Conte social déjanté, un peu à la
Voltaire, une vision décapante de la société, de l'intégration, de l'objectivité de la justice façon morale
De La Fontaine, selon que vous serez puissant ou misérable...
Hannelore Cayre joue des codes et se joue des conventions en utilisant avec astuce l'addiction et les fantasmes de son personnage, un avocat qui compte 20 ans de robe au compteur et s'était dit "Encore 5 ans et c'est fini, je raccroche la robe."

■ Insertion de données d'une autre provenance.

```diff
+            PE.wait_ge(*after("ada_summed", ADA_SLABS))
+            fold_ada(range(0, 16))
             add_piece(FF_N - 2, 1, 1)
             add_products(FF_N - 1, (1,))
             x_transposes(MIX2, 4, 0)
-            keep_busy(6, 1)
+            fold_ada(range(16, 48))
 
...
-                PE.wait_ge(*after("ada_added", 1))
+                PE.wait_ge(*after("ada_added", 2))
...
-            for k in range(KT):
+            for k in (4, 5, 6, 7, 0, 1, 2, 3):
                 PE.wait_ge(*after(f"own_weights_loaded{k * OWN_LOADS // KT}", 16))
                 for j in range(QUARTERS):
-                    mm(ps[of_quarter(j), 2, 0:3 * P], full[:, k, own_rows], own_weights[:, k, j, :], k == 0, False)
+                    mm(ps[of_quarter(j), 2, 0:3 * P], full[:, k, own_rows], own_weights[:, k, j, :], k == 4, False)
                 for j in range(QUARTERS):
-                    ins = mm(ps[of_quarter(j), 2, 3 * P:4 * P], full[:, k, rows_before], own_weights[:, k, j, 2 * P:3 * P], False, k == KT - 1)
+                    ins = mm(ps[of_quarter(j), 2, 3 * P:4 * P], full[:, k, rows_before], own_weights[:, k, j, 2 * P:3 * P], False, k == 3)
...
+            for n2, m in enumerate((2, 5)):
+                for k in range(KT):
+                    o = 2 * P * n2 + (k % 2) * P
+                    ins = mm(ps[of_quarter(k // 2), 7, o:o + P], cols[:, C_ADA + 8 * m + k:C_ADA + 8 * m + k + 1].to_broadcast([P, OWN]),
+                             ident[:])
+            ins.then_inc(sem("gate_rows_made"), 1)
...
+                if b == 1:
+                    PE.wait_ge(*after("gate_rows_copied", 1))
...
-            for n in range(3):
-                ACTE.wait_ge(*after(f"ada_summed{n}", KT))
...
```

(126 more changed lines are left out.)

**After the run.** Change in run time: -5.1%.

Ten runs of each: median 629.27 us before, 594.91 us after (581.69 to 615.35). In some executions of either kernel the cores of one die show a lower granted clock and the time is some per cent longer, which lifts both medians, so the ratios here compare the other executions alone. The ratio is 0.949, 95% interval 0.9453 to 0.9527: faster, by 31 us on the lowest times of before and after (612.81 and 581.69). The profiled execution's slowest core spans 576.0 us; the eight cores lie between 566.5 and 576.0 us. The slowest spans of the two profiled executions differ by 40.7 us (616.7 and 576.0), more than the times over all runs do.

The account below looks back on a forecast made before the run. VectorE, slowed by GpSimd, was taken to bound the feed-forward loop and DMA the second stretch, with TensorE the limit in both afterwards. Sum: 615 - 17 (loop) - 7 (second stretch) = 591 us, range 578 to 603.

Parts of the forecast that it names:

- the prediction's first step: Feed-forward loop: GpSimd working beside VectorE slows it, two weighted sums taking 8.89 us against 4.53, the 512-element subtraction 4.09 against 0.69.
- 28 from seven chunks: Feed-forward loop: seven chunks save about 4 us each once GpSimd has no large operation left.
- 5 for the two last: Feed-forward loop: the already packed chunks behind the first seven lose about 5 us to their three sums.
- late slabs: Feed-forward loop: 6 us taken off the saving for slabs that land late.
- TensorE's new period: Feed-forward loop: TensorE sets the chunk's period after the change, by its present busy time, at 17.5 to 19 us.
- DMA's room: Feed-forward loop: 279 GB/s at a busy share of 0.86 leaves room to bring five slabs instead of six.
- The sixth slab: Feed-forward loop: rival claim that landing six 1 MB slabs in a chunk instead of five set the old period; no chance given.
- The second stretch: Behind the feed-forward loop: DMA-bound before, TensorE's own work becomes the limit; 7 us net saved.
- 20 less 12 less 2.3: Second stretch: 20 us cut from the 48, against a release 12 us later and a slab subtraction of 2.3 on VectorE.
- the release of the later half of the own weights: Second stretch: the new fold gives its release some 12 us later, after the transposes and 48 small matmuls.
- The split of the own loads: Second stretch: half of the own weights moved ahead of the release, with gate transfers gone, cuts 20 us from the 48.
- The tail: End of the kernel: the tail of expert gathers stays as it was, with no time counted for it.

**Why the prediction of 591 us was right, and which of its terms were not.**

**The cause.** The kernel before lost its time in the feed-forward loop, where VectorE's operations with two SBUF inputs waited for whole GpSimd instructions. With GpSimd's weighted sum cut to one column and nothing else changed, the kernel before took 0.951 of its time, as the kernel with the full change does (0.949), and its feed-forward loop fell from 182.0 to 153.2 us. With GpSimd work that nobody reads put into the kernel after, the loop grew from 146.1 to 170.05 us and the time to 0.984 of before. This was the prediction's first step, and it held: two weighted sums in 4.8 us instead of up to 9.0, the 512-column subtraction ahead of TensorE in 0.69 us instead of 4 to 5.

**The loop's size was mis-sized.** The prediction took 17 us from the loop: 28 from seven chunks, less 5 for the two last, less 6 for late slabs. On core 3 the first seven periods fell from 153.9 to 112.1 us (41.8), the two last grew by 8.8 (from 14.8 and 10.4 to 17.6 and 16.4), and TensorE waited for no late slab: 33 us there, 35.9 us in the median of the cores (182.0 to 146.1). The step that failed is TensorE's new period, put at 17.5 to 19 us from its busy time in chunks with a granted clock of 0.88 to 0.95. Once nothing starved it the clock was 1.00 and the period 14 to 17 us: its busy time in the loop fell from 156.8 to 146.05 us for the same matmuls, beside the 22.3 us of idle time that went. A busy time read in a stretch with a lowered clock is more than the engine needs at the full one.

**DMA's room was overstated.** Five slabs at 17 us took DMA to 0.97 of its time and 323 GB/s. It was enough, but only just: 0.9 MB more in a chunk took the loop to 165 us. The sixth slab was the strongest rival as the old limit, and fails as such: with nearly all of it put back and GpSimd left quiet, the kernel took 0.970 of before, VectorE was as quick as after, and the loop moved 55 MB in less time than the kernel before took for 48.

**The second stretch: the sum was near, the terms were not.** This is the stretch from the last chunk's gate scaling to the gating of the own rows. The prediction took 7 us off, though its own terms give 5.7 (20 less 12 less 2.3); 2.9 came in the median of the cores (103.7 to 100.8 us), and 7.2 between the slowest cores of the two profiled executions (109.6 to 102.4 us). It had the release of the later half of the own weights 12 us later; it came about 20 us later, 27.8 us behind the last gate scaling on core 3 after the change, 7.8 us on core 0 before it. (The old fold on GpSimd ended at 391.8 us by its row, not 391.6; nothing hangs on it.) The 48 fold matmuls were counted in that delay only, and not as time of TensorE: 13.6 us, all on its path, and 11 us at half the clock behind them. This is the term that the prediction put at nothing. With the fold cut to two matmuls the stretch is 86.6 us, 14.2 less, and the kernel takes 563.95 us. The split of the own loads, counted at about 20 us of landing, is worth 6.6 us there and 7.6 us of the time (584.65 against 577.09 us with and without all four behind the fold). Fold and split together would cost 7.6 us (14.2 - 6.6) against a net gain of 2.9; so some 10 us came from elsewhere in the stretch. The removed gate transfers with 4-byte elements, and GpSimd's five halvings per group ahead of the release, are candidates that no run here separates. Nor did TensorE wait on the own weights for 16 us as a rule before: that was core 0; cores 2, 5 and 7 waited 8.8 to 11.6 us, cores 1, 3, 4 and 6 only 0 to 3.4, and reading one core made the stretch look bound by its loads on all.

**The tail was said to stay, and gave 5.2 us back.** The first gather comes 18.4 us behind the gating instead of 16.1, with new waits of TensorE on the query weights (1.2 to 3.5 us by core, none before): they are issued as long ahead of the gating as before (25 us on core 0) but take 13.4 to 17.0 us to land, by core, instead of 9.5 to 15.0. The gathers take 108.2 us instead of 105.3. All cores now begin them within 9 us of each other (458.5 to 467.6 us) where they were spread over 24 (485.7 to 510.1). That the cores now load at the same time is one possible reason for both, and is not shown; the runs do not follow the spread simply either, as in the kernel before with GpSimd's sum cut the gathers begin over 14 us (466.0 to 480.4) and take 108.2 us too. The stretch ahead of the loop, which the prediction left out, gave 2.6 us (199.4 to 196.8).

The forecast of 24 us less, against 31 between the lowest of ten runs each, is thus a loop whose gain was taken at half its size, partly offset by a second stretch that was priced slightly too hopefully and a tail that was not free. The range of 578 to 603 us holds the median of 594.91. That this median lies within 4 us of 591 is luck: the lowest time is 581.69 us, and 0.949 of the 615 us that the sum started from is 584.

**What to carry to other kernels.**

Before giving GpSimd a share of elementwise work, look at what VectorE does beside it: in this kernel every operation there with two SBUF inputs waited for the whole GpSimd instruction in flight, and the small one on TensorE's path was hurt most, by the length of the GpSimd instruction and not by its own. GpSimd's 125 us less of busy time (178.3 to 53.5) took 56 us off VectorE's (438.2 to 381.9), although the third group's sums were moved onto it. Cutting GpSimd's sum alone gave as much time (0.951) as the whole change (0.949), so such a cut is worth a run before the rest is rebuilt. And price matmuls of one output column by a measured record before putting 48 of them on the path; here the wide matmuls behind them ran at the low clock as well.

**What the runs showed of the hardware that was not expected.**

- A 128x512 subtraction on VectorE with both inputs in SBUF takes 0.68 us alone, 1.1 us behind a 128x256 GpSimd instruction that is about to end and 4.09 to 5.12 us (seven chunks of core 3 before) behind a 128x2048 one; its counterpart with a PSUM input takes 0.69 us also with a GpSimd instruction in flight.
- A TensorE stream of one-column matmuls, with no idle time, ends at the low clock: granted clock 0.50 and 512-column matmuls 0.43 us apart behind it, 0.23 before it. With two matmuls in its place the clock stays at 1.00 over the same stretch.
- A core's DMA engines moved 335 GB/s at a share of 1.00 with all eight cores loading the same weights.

Mais la vie ne se déroule jamais selon nos voeux et Maître Christophe Leibowitz se trouve confronté à la justice de la plus moche des façons ; il doit se conformer au parcours standard du prévenu pas encore accusé à qui on refuse la présomption d'innocence...Mais il a de la ressource et la providence n'a jamais été chienne avec lui...
Suite au décès de sa tante Marguérite il se découvre une famille du côté de Lieursac-le-Mont en Charente Maritime, une cousine Valérie productrice de cognac qui, "(...)avait ce défaut qu'ont les honnêtes filles de province de prêter d'inquiétantes apparences de péché à tout ce qui sort de l'ordinaire." et un cousin François, chorégraphe de renom "(...) qui, nourisson, d'après sa mère, était déjà pédé."
La sauce a du mal à prendre.
Christophe Leibowitz défend surtout des exclus comme "Diocounda Massani, alias Termite (...) on l'appelle comme ça parce qu'il vivait dans une cave" ou Nelson Pereira, le chef de la bande des Orteaux" et a souvent maille à partir avec le procureur du Pertuis toujours "emporté par ce sentiment d'allégresse que cause (...) une arrestation massive (...)"
Quand Christophe Leibowitz se met en tête d'imiter les rappeurs américains vantant les mérites du cognac français dans leurs clips, l'histoire commence...je n'en dis pas plus !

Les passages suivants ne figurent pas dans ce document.